Altri tempi, altra politica, altri artisti e soprattutto altra partecipazione della società civile, ma un filo rosso che unisce l’oggi al ieri, il tema del nucleare. Una storia che va raccontata a beneficio dei più giovani, per dimostrare che cambiare è possibile e che si può essere padroni del proprio destino, basta volerlo.
Dobbiamo tornare al 1979, all’indomani dell’incidente di Three Mile Island, in Pennsylvania, quando un gruppo di artisti statunitensi decise di unirsi in un gruppo di pressione (MUSE – Musicians United for Safe Energy, ossia Musicisti Uniti per un’energia sicura) che avrebbe sostenuto la posizione del no al nucleare, finanziando movimenti anti-nuclearisti e sensibilizzando l’opinione pubblica americana.
Tra i promotori dell’iniziativa vi erano artisti del calibro di Jackson Browne, Graham Nash, Bonnie Raitt e John Hall, che riuscirono a coinvolgere nell’iniziativa pezzi da novanta del panorama musicale dell’epoca, tra cui Bruce Springsteen e la E-Street Band, Crosby Stills e Nash, James Taylor, Carly Simon, Colin Young, Tom Petty ed altri.
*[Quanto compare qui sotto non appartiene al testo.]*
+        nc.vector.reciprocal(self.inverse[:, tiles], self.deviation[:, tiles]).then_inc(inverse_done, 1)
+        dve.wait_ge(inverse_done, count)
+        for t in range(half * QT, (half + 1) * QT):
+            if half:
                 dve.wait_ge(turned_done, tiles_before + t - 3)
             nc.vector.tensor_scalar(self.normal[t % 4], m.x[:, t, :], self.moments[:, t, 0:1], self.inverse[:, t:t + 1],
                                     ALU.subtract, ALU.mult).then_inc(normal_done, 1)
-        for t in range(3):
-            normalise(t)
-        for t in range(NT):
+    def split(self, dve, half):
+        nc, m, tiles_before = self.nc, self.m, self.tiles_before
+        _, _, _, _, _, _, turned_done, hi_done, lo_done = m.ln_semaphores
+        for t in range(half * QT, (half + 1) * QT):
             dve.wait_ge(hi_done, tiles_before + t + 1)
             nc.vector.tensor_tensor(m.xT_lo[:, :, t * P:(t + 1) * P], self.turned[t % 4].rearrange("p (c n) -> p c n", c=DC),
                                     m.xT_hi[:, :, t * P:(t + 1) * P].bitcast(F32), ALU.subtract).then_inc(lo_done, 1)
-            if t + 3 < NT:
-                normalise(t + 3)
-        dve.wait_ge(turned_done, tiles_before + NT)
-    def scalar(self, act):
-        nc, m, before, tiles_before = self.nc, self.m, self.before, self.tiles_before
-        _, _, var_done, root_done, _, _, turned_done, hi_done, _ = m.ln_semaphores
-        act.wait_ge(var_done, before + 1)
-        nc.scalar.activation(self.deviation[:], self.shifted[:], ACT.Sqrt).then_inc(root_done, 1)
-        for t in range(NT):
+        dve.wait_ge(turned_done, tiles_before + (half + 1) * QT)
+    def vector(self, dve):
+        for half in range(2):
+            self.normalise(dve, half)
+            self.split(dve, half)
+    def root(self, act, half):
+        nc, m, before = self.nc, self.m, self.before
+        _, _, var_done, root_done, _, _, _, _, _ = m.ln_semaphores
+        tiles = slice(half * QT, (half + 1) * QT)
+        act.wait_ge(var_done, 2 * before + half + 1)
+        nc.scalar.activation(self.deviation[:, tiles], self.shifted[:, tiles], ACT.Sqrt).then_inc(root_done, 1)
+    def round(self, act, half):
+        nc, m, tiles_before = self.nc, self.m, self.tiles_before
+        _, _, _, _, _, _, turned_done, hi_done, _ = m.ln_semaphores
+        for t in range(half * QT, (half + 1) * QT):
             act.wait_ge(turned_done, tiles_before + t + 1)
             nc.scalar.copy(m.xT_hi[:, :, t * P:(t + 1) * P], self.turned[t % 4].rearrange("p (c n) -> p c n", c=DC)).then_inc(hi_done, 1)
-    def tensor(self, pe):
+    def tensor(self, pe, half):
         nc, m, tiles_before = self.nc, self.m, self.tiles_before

I MUSE tennero una memorabile serie di cinque concerti al Madison Square Garden di New York nel settembre 1979 per sensibilizzare il pubblico sul tema delle scelte energetiche. Concerti che rimangono nella memoria di molti appassionati anche in virtù delle esibizioni di Bruce Springsteen e della E-Sreet Band incredibili per la sua intensità.
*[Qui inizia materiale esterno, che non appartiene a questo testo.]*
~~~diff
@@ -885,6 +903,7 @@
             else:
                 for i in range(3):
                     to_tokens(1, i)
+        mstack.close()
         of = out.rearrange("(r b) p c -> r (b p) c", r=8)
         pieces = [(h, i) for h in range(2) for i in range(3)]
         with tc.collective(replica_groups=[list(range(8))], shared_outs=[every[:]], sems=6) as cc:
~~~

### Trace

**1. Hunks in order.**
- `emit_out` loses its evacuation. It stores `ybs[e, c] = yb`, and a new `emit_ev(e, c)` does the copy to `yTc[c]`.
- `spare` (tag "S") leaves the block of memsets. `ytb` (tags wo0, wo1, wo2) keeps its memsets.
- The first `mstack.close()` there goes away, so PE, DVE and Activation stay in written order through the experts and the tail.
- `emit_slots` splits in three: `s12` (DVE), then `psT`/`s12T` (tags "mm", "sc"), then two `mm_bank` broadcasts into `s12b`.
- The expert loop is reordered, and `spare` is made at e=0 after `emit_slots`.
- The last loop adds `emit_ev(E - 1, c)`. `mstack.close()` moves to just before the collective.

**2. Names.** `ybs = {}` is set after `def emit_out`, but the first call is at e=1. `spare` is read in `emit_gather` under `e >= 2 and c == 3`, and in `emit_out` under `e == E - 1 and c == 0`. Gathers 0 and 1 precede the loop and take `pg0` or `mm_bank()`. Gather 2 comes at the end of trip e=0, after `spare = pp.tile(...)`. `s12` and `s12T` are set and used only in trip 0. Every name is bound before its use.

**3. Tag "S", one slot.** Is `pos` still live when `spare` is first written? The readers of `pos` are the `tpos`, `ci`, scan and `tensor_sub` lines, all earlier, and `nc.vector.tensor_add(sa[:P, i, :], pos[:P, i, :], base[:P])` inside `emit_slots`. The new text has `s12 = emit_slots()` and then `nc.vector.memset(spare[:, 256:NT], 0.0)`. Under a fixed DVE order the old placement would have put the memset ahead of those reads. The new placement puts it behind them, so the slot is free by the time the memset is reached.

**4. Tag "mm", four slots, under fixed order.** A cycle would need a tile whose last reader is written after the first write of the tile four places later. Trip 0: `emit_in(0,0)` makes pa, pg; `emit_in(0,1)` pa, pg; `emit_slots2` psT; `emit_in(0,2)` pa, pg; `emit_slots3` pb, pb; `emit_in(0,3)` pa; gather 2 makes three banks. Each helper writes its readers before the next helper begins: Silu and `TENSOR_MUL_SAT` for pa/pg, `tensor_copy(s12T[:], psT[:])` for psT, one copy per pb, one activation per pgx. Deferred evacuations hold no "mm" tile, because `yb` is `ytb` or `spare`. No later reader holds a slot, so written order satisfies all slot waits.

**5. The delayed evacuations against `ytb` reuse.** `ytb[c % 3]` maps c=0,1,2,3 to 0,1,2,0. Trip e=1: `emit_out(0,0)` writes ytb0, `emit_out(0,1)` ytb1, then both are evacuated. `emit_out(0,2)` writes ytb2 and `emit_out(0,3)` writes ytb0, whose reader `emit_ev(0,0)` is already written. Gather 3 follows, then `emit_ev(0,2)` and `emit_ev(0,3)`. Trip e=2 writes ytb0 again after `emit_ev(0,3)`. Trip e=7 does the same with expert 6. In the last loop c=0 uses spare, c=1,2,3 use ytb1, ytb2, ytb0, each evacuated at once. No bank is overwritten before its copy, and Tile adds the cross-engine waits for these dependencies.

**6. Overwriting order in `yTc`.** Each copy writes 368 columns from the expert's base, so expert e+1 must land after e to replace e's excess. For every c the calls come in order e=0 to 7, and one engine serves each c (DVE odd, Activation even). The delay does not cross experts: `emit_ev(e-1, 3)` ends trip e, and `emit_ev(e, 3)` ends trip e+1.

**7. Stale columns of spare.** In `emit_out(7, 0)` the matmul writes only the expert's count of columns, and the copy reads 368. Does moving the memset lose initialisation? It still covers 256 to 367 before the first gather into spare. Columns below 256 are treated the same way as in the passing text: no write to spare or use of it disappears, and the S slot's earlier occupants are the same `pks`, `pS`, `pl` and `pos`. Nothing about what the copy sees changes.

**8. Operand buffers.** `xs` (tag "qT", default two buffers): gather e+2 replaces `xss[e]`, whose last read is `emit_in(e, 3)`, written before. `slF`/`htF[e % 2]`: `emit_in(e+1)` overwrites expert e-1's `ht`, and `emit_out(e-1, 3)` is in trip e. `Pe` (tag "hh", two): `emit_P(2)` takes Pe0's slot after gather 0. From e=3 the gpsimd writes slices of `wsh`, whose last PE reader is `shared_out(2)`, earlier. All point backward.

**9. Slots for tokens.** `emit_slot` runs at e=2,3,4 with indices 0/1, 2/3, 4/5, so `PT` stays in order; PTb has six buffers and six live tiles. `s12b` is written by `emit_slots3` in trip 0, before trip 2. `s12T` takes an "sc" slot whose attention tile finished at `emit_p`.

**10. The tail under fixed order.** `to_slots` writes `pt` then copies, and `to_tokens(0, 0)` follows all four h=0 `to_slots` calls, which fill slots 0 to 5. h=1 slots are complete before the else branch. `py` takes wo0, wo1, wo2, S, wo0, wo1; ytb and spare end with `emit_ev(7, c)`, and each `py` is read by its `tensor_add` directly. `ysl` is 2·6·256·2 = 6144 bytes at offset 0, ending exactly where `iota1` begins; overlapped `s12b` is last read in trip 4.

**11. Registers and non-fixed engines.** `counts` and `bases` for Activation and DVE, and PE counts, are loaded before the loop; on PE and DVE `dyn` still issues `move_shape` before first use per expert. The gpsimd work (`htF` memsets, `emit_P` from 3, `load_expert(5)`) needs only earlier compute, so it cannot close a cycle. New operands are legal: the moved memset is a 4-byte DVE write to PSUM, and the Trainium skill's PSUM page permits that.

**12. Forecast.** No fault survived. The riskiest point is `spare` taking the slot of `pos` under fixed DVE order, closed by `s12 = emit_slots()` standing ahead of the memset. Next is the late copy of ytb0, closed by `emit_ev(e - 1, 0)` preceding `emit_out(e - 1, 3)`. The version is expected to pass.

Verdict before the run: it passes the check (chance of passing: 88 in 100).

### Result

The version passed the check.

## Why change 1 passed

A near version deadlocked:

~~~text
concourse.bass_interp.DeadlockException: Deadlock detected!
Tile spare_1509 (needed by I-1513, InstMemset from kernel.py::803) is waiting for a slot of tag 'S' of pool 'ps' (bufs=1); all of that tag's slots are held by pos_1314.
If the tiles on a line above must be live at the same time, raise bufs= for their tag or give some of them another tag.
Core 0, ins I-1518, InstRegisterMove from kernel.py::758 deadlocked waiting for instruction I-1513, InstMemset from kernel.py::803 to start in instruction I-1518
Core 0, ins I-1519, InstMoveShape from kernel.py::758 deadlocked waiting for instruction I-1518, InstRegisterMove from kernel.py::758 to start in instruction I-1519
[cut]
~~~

Ma qual è stata l’eredità di No Nukes? Sono solo canzonette, come diceva Edoardo Bennato?
Tutti concordano sul fatto che No Nukes fu qualcosa di più del classico concerto di sostegno ad una causa specifica: per alcuni storici, quello di No Nukes fu il colpo di coda del movimento hippy e dei sessantottini, che dimostrarono di avere mantenuto comunque un potere mediatico anche nel decennio successivo.
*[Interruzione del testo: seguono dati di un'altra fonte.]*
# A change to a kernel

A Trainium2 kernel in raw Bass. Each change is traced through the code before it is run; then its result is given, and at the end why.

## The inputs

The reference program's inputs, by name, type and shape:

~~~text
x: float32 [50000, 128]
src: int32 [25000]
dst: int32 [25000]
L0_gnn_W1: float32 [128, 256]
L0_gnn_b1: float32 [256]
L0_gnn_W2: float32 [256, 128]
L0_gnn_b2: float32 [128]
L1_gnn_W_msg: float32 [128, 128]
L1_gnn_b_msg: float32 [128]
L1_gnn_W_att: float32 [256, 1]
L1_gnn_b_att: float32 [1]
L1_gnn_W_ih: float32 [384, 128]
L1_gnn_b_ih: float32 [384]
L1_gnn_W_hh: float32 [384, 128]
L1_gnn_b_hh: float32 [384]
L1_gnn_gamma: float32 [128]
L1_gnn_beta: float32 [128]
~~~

Fu ad ogni modo un evento che mise in dubbio un orientamento politico che non era più in sintonia con la volontà dei cittadini e che contribuì a fermare sostanzialmente il programma nucleare americano. Una evento che causò polemiche e controversie, ma che vide alcuni artisti con la schiena più dritta di molti giornalisti ribattere colpo su colpo ai tentativi di delegittimazione, che arrivavano da più parti: memorabile la risposta che diede Bonnie Raitt a un giornalista che le chiese se non fosse fuori posto un musicista a pontificare sui rischi del nucleare. La caparbia Bonnie rispose testualmente: “Non saremmo qui a protestare se la stampa avesse fatto il suo dovere nell’informare il pubblico sui rischi del nucleare”.
Una storia paradigmatica, quella di No Nukes, che va ricordata anche per la sua attualità.